泰辅从公文包里拿出一份DNA的鉴定报告放到茶几上,坐在对面的户神父子面如死灰。我开口对户神政行说,“先前令郎交给我们的样本,检验结果已经出来了,和从当年遗留在案发现场的证物99.9%吻合,这会在法院判决上被认定为完全一致。”

“不可能!”户神行成的演技完全不在我和泰辅之下,“爸爸,别跟他们浪费时间了,我们报警吧。”

“不用。”户神政行明显有些紧张,他当然不能报警,“警察先生,这是不可能的,”他依然在狡辩,“会不会是哪里有什么误会?”

“一定是哪里出错了!”户神行成连忙说,“一定是爸爸的东西被犯人偷走了!一定是这样!”

“我们需要进一步了解情况,”泰辅已经准备起身,“户神政行先生,请跟我们走一趟吧。”

“爸爸!”户神行成一再催促,“你说过的吧,被偷了!我记得你说过的,很喜欢很好用,一直带在身边……”

“不记得了!”户神政行烦躁地打断他,“那么久了,一把旧伞……”

沉默。

我知道,就要结束了。

“没有人提起,”户神行成近乎恐慌地看着他的父亲,“你怎么知道,是一把伞。”

“因为他就是凶手。”泰辅超乎寻常地冷静,“那一晚,我看见你从后院逃走了。
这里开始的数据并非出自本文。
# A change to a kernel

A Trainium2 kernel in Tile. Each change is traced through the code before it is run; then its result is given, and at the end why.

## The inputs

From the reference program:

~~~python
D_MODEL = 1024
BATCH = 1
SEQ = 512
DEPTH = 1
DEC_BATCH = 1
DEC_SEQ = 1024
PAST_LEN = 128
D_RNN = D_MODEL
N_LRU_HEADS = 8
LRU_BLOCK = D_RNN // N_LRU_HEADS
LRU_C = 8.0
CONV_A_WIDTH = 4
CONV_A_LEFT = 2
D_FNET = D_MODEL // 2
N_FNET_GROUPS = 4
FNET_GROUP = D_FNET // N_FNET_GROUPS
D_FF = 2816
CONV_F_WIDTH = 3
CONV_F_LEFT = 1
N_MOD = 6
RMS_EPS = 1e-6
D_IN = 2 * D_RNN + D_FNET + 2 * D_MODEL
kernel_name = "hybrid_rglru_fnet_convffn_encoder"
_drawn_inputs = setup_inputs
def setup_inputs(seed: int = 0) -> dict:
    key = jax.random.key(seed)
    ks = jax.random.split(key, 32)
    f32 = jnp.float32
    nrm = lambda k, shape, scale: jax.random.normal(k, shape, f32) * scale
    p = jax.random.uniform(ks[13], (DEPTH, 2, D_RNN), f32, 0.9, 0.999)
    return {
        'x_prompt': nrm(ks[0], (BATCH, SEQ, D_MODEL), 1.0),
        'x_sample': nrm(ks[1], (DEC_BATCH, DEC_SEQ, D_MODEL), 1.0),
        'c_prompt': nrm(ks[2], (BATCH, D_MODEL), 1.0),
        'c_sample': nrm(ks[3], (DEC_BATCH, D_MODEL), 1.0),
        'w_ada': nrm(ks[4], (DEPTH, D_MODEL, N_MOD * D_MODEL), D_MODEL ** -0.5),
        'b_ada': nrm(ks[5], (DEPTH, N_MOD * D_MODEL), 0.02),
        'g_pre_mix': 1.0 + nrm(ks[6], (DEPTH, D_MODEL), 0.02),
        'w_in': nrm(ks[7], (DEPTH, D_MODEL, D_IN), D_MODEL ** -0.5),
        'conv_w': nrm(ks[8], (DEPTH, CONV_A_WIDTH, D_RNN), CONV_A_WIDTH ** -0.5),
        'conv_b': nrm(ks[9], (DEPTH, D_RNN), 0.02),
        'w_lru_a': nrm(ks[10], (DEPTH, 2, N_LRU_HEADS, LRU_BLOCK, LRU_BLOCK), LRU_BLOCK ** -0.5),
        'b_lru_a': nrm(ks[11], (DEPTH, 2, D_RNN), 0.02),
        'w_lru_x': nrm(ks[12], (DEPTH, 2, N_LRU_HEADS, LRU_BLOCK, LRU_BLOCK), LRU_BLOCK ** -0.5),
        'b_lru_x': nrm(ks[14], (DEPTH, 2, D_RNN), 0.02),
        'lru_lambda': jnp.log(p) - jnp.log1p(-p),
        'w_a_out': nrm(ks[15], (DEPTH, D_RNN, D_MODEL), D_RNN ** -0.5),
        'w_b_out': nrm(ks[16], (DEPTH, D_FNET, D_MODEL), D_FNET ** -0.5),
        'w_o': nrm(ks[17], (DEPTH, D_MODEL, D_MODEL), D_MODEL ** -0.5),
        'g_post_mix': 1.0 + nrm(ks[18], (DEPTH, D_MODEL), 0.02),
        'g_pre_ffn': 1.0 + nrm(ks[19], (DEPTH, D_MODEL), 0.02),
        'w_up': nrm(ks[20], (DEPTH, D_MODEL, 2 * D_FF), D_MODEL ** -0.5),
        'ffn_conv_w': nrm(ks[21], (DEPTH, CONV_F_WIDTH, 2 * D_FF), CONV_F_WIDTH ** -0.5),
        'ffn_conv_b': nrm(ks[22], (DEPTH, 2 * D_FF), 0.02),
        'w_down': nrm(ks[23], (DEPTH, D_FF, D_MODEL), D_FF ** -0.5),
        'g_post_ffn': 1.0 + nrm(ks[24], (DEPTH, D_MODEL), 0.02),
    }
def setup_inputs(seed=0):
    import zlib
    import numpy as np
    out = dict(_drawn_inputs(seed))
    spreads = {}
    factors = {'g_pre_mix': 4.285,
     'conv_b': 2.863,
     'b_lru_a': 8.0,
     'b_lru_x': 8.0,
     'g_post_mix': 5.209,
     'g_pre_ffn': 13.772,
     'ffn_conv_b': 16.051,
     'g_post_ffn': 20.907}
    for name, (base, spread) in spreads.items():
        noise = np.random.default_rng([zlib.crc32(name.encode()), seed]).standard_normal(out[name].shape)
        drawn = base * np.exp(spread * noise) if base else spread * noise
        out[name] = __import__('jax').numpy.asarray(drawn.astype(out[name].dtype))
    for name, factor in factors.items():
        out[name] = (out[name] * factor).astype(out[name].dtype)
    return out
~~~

”

户神政行如梦初醒般看着我们。

“他们是有明家的儿子。”户神行成低下头,“爸爸。我原本想证明你的清白,因为我相信你,一直。”

“是吗,”户神政行回过神来,看着我和泰辅说,“难怪你们会怀疑我。”

“警察就在外面,”泰辅拿起手机打给柏原警官,“多余的话还是到了警局再说吧。”

“爸爸,自首吧。”户神行成始终没有放弃他的坚守,“自首,然后赎清你的罪孽。”

户神政行沉默着好像在想什么,我不知道他是不是真的想要自首。我曾经坚定地认为找到凶手之后我一定会毫不犹豫地杀了他,但我已经在柏原警官找到我的那天妥协了。因为他对我说,有人希望我好好地生活下去,这一份珍惜要比仇恨可贵。

户神政行终于开口,“你们,是怎么找到我的?”

“因为我。”静奈在客厅门口说,一起进来的还有柏原、萩村和领。“我是他们的妹妹,户上亭的林氏盖浇饭和当年父亲的独家配方,味道一样。”
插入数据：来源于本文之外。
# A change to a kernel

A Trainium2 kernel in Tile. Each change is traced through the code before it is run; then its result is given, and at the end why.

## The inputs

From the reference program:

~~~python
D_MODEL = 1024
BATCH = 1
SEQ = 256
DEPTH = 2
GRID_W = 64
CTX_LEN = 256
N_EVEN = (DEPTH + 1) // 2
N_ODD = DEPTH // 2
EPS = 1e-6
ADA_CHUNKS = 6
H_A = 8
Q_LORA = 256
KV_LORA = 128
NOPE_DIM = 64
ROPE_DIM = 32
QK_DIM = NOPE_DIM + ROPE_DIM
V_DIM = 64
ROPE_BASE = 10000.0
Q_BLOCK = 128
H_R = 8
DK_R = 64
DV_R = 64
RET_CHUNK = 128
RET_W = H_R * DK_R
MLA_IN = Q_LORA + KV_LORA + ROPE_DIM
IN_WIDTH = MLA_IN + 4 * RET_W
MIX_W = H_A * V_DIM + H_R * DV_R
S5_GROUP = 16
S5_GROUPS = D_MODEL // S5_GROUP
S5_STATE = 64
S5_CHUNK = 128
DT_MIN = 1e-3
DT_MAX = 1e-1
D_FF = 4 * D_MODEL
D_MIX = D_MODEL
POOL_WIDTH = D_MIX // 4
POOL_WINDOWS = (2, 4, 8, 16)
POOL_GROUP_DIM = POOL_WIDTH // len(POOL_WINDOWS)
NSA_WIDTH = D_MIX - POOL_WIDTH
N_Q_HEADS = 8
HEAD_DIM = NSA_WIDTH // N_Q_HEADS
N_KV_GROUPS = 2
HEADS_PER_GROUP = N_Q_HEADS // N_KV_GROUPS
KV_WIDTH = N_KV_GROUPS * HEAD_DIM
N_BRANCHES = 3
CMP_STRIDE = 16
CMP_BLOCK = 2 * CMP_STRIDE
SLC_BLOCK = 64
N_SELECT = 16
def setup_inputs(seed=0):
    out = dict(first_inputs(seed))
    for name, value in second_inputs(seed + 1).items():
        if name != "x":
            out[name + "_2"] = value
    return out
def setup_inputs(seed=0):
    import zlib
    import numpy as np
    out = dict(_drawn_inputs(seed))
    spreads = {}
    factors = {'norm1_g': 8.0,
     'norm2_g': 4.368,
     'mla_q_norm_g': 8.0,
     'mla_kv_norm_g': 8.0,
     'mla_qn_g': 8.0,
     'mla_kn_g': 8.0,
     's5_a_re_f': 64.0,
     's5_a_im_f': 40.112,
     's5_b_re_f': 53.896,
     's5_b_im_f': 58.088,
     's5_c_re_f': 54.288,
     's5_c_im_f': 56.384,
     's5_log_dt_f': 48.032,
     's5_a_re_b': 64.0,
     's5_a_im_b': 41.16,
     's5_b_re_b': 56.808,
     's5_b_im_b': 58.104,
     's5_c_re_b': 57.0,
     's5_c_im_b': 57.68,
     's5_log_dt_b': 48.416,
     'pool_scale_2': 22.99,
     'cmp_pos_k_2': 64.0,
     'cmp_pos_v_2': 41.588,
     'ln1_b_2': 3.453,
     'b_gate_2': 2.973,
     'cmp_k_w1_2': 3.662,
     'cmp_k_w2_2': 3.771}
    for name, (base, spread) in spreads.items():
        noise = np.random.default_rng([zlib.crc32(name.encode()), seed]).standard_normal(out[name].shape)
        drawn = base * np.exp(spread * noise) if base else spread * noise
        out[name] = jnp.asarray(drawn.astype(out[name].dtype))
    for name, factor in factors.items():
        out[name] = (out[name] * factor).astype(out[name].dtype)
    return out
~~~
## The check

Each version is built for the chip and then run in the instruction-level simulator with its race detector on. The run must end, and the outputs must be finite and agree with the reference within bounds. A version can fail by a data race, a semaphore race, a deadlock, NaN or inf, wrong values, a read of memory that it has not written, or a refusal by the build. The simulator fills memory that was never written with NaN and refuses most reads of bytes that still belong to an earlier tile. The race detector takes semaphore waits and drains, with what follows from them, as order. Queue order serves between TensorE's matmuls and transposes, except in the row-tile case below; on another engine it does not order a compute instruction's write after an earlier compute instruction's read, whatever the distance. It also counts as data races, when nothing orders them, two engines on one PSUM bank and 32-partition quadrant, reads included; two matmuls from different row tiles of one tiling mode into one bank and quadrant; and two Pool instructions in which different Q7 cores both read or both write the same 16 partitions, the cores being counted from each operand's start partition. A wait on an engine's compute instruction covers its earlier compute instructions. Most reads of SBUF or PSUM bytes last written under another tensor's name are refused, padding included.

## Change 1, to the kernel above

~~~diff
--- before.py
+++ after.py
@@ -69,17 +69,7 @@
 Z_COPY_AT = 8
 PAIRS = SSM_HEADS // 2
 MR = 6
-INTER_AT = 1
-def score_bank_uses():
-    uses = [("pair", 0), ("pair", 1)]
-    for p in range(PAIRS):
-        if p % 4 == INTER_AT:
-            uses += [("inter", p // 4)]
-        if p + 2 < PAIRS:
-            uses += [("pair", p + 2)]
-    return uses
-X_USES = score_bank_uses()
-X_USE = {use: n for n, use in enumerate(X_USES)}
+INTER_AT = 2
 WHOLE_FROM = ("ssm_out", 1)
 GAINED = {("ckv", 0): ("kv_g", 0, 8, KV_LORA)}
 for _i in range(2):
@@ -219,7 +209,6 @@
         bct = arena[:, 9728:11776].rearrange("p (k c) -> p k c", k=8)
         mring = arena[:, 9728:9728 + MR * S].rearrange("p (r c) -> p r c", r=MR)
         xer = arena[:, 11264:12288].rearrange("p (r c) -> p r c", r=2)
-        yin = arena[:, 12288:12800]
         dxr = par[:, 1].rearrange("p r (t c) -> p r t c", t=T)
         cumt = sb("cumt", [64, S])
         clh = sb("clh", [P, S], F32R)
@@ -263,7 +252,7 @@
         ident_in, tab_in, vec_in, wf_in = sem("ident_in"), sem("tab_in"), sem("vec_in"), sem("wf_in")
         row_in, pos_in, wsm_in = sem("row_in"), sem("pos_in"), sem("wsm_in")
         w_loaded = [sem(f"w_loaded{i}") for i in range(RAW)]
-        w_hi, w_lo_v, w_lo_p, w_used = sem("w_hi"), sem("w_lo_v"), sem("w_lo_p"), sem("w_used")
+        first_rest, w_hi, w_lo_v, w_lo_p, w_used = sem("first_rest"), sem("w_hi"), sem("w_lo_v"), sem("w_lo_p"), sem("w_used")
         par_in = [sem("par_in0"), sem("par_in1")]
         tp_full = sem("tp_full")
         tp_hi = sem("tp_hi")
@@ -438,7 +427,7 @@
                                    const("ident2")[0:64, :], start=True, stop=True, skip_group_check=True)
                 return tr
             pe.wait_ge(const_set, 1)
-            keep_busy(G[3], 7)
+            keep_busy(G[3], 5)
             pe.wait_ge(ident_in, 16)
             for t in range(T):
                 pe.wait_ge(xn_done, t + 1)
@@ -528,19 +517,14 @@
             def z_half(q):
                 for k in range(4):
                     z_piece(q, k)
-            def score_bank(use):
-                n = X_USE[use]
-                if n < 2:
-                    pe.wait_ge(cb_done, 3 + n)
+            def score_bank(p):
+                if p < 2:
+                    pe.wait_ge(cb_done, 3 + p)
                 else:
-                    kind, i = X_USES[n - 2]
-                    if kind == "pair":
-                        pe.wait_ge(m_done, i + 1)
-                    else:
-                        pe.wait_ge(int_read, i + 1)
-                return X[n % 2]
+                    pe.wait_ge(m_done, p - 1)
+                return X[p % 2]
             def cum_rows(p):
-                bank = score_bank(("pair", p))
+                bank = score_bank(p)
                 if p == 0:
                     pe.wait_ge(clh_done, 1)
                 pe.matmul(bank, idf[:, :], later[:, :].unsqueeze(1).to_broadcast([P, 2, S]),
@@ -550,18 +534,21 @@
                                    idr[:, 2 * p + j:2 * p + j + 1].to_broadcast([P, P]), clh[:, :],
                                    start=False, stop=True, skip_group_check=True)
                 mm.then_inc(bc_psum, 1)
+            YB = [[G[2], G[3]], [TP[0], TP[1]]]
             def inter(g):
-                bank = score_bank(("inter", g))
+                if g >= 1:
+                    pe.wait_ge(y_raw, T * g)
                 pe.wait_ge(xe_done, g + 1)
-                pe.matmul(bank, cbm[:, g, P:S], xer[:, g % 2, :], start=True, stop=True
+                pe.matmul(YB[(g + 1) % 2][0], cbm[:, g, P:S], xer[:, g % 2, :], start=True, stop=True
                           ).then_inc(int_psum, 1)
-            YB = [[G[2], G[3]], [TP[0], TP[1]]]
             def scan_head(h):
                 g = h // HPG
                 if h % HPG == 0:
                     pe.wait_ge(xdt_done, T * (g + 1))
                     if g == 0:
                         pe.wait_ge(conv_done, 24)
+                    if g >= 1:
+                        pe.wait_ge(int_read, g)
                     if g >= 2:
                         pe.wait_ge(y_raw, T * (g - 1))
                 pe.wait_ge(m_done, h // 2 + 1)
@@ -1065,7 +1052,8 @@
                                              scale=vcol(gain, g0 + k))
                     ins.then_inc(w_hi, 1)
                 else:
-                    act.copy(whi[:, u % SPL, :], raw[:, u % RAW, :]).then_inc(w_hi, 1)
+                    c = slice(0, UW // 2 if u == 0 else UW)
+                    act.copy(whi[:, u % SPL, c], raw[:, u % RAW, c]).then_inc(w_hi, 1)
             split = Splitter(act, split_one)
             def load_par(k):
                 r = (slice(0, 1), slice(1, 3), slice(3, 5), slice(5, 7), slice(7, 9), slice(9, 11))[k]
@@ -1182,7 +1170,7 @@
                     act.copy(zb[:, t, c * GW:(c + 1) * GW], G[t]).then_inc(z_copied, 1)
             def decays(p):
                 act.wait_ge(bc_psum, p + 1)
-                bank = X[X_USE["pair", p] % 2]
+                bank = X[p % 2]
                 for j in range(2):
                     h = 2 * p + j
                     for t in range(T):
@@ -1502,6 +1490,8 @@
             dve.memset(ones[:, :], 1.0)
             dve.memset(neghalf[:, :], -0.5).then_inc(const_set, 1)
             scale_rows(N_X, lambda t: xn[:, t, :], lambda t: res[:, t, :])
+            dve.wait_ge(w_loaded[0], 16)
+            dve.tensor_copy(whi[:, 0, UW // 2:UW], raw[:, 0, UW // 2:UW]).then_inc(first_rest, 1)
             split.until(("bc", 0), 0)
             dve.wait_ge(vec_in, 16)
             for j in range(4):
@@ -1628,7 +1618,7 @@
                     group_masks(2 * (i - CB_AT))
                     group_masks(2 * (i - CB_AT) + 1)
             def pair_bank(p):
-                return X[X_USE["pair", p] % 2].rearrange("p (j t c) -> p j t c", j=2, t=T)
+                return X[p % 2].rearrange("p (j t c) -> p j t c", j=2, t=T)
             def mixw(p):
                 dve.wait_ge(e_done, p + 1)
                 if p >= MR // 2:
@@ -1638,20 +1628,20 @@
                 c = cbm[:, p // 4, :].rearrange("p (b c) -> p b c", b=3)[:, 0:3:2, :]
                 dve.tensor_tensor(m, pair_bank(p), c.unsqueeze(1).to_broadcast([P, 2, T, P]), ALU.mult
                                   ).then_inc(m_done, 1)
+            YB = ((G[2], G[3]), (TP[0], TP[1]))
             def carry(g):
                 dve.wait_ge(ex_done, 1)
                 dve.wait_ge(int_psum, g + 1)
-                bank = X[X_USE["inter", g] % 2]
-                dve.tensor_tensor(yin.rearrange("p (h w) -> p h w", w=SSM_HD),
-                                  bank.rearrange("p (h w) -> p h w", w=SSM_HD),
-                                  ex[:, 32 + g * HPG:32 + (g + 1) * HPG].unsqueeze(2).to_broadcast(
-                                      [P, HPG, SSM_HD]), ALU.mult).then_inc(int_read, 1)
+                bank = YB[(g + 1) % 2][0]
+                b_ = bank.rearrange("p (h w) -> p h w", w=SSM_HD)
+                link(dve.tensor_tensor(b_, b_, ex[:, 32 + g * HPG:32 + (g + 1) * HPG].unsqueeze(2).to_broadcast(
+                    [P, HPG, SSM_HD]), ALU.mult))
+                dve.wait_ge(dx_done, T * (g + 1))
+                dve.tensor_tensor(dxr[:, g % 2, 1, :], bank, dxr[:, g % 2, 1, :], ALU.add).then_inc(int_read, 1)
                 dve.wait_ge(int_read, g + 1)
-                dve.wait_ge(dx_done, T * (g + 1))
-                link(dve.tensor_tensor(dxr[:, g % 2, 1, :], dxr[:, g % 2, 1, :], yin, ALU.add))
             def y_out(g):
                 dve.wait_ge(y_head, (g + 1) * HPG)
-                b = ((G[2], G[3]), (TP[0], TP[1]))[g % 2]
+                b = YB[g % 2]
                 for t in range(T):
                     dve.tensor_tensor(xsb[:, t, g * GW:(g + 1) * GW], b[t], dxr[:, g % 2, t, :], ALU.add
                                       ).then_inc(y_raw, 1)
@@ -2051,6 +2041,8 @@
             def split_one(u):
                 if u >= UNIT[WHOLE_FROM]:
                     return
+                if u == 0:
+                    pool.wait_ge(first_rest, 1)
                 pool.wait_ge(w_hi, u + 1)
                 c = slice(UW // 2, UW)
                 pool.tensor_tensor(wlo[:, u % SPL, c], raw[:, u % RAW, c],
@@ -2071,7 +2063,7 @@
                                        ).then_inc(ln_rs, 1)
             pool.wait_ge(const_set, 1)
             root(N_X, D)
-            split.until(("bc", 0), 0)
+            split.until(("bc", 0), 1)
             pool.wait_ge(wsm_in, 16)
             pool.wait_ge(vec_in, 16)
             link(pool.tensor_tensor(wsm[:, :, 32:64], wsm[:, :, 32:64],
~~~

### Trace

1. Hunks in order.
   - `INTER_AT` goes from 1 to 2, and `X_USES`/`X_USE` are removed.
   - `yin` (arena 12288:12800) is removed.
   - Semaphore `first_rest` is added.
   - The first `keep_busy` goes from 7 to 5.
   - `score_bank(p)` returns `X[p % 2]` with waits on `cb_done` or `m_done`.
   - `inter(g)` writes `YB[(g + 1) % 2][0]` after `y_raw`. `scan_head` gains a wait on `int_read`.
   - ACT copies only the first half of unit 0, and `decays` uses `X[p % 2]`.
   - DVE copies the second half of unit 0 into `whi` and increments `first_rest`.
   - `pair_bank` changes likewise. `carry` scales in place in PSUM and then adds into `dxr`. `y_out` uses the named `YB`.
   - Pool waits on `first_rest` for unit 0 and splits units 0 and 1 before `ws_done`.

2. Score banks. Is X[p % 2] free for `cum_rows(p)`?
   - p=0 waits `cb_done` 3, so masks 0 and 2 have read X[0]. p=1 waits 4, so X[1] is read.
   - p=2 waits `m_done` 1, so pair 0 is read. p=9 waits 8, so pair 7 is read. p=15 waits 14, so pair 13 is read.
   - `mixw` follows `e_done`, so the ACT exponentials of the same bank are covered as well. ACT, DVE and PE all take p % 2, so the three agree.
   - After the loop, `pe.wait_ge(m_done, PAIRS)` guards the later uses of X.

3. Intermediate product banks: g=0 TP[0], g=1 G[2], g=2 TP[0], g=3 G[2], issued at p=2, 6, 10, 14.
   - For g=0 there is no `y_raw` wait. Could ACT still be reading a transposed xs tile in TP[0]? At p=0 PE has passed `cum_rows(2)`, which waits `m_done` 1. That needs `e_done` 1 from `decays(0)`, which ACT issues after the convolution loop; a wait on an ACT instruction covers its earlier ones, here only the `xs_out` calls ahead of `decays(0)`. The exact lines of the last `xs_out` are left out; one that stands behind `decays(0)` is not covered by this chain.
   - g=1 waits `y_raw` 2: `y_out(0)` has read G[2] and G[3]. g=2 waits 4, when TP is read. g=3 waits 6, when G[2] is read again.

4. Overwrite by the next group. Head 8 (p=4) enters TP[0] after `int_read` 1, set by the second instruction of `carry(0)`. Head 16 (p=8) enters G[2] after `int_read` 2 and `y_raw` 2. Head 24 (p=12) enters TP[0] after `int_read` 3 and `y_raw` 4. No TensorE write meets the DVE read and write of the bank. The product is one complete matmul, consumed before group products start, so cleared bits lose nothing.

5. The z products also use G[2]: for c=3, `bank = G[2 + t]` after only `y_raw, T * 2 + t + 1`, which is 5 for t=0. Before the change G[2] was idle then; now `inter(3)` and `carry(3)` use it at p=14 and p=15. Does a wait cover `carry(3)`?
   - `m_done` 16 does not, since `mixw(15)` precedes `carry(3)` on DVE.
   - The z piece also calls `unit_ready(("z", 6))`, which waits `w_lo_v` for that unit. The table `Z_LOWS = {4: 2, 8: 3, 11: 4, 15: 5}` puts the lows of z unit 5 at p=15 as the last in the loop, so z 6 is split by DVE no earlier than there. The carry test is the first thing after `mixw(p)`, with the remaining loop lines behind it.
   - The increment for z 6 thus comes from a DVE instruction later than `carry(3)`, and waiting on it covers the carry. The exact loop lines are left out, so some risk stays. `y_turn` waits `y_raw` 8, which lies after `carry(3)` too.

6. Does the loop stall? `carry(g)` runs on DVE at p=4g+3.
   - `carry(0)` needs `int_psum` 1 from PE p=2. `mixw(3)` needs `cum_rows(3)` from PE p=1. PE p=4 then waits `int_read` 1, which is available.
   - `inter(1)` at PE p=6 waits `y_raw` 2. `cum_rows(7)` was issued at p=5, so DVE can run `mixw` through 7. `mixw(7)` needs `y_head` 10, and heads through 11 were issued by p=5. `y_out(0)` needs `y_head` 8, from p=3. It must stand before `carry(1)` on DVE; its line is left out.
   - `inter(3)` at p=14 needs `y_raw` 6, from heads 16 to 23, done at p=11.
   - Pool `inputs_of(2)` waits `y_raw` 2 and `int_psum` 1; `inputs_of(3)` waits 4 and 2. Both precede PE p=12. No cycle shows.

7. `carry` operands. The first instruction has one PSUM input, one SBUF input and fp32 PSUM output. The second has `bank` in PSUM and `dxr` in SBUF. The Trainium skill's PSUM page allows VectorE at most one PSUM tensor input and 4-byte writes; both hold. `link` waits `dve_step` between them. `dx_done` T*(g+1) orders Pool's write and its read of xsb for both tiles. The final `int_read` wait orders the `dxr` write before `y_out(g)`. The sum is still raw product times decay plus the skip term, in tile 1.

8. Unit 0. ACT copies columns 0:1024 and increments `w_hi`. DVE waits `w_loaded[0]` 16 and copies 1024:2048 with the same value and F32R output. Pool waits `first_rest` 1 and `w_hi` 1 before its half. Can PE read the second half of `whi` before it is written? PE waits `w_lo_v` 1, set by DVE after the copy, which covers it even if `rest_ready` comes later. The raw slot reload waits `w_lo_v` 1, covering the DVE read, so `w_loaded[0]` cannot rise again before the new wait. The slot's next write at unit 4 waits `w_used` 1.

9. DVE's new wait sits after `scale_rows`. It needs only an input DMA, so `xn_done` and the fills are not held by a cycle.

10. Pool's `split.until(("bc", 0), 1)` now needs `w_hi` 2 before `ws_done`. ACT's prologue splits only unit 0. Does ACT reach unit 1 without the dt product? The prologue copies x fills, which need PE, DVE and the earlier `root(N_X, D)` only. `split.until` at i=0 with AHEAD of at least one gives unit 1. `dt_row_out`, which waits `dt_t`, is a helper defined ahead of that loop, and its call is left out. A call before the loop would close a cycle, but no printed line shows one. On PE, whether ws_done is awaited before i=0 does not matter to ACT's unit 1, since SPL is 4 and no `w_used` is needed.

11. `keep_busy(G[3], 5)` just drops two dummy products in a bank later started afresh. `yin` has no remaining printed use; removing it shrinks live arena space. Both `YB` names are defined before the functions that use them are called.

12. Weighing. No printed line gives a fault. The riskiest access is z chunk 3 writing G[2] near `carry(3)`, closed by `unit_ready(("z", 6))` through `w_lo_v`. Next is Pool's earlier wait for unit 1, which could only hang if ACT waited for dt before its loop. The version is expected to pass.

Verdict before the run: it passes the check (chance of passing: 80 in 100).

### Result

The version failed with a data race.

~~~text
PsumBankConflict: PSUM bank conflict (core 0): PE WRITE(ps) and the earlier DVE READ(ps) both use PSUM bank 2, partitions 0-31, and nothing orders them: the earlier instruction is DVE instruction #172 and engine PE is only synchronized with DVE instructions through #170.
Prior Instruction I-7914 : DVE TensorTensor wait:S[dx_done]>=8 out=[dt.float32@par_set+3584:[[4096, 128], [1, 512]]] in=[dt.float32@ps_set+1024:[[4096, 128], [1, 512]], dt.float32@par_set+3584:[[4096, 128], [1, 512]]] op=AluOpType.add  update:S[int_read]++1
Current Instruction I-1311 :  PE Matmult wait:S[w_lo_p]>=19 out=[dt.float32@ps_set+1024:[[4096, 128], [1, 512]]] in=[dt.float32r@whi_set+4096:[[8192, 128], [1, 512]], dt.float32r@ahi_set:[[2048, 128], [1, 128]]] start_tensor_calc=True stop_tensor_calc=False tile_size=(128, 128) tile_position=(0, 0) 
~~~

“那是当然的。”户神政行终于说,“是我买了有明的配方。”他说着让户神行成去书房拿来了一个本子,摊开给我们看,我连忙拿出了父亲的那本食谱,从内容到页码一模一样。

“当年我送外卖的时候在酒馆遇见你父亲,被他嘲笑味道难吃。我专程拜访了有明,希望你父亲能交给我作法,但被拒绝了。后来有一天,你父亲找到我,问我要不要买下配方。”他说着指了指茶几上的两本食谱,“你们父亲欠下了大笔的赌债,有时候甚至要出去躲债。我马上答应下来,即刻转账了200万给他,又约定两天后的夜里去有明拿食谱的复印件——这样就不会被家人和邻居们发现怀疑。”户神政行叹了口气,“也许是他不想眼睁睁看见自己引以为傲的配方被卖掉,那一晚他躲了出去。没想到……”

“于是你就杀了妈妈既偷走了配方又拿走了钱!”泰辅说着冲上去,被我拽住摁在了沙发上。

“不是的。”户神政行的语气变得强硬异常,“我到的时候你们的妈妈已经死了!我看见食谱的复印件就在房间桌子上,就拿起来连忙离开了!”

“那把伞你怎么解释?”我紧紧地追问他,“你留在现场的那把伞!”

“不,不是我留在现场的。这么多年我一直在想,”户神政行看着我们,“那一晚,应该是我和犯人的伞拿错了。”